まあ,"運命" & "未完成" とか, "新世界" & "モルダウ" とか,レコードの時代はだいたい,長さの制限もあったんでしょうが,カップリング曲は決まっていました。
と言うことで,まず曲はわかったのですが.....。
問題は誰の演奏か,ということです。この本はリパッティ&カラヤン盤と結論づけていますし,音楽担当の冬木透氏からもそのように回答をいただいています。

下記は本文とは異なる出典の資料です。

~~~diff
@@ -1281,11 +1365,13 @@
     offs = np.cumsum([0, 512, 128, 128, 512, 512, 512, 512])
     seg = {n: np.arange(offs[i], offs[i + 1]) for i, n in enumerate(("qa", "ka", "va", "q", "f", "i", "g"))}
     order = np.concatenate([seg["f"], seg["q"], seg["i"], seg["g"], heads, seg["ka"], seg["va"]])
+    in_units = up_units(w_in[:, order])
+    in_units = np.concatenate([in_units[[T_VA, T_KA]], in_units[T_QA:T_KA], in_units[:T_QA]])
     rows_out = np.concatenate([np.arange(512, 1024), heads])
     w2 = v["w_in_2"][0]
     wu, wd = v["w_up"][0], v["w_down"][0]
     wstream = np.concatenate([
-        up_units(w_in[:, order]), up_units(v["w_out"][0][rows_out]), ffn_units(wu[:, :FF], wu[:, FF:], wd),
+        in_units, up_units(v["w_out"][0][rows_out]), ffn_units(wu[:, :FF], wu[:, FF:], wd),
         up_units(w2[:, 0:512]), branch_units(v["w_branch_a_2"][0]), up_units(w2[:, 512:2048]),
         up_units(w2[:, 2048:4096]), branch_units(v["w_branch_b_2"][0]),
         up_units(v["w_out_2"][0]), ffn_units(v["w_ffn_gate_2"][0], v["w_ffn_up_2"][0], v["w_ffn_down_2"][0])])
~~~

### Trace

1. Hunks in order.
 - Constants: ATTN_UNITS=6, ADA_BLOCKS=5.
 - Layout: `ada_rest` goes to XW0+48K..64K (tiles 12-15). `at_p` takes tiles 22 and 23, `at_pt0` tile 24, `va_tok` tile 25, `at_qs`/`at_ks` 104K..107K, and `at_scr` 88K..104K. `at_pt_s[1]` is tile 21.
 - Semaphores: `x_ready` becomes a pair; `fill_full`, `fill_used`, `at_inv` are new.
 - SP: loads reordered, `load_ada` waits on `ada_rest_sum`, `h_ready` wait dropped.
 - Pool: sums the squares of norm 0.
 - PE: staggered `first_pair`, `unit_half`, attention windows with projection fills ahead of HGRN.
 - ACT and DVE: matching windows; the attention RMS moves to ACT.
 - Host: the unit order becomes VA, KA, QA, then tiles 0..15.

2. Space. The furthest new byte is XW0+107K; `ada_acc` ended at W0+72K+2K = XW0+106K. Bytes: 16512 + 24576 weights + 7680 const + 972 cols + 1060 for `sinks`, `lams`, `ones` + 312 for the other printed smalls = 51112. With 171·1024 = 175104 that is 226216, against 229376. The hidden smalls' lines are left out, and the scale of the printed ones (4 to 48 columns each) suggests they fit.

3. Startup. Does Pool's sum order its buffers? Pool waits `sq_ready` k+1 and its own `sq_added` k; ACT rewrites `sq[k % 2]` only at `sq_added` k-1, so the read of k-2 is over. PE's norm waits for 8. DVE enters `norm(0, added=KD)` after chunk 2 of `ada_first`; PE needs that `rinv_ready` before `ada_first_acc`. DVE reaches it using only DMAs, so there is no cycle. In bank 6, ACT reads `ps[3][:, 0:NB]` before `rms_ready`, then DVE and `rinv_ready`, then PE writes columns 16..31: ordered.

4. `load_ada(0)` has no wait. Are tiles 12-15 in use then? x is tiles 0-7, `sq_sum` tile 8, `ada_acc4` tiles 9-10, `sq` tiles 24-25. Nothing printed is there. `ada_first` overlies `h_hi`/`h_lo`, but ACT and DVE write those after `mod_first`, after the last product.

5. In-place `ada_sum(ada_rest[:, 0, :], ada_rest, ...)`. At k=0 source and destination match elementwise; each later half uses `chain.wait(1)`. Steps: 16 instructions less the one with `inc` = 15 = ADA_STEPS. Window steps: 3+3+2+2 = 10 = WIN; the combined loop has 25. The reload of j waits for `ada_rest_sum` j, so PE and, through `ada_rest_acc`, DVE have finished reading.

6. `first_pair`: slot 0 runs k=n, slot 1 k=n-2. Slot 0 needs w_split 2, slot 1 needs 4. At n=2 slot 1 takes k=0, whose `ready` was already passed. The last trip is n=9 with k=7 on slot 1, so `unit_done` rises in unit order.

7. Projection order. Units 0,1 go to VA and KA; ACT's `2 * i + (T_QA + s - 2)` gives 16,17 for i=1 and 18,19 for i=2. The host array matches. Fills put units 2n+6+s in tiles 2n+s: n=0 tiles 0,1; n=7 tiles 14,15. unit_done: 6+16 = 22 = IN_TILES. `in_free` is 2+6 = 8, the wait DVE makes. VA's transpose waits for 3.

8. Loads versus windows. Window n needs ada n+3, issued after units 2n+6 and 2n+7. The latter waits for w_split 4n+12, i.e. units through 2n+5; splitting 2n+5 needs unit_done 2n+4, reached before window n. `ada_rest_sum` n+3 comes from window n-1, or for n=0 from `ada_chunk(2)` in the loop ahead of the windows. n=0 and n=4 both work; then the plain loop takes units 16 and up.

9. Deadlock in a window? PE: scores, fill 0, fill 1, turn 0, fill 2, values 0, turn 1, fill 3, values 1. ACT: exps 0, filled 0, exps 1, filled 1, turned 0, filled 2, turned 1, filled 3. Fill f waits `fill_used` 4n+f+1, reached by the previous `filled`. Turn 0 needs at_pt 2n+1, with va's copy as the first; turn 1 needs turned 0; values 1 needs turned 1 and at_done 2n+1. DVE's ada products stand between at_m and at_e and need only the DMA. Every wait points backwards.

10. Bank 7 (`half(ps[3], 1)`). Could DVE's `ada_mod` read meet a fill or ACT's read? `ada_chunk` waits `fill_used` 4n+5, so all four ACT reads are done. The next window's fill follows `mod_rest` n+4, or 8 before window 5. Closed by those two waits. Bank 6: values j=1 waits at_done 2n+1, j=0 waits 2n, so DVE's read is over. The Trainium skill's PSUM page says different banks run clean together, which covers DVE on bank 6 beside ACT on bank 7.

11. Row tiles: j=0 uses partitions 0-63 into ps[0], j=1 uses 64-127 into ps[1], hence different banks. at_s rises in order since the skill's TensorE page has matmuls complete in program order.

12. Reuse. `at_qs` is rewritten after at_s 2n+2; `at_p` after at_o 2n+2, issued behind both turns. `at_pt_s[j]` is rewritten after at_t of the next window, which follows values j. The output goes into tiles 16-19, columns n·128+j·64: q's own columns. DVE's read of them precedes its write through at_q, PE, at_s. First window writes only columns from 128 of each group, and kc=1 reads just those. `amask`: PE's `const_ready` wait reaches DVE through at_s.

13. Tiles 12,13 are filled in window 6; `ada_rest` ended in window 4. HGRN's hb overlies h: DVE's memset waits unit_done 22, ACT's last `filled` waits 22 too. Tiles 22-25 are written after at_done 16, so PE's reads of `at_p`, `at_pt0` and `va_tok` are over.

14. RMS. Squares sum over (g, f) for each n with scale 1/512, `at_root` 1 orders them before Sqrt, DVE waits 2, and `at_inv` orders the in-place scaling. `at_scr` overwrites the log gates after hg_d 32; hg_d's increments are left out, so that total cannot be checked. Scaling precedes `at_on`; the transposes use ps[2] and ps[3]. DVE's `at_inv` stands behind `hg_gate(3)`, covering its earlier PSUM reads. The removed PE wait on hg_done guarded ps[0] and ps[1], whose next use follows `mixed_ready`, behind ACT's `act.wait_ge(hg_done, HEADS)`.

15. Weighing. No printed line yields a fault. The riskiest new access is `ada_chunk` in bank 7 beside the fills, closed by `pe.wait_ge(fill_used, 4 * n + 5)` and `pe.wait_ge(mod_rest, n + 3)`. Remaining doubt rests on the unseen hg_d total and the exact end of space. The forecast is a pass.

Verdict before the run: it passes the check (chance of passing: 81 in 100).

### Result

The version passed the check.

リパッティ(1917~50)は今もファンが多いですが,ルーマニア出身のピアニストで,コルトーの高弟です。1933年のウィーン国際コンクールで2位に甘んじたため,怒ったコルトーが審査員を降りたのは有名な話ですし,白血病で夭折したことでも有名です。
と思っていたのですけど,実際,そのように書いている本が多かったのですが,どうも白血病ではなかったらしく,wikiを見るとホジキン病(ホジキンリンパ腫)のようです。この本では悪性リンパ腫,と書いてあります。これもwikiを見ると,現在では,がんの一種では比較的,治りやすいがんのようですが,当時はもちろん不治の病でした。
シューマンは1948年,カラヤンとの共演で,英EMIから出ています。オケはフィルハーモニアo.で,要はカラヤンがもとナチだったので干されていたのをEMIのウォルター・レッグが彼専用に作ったオケですね。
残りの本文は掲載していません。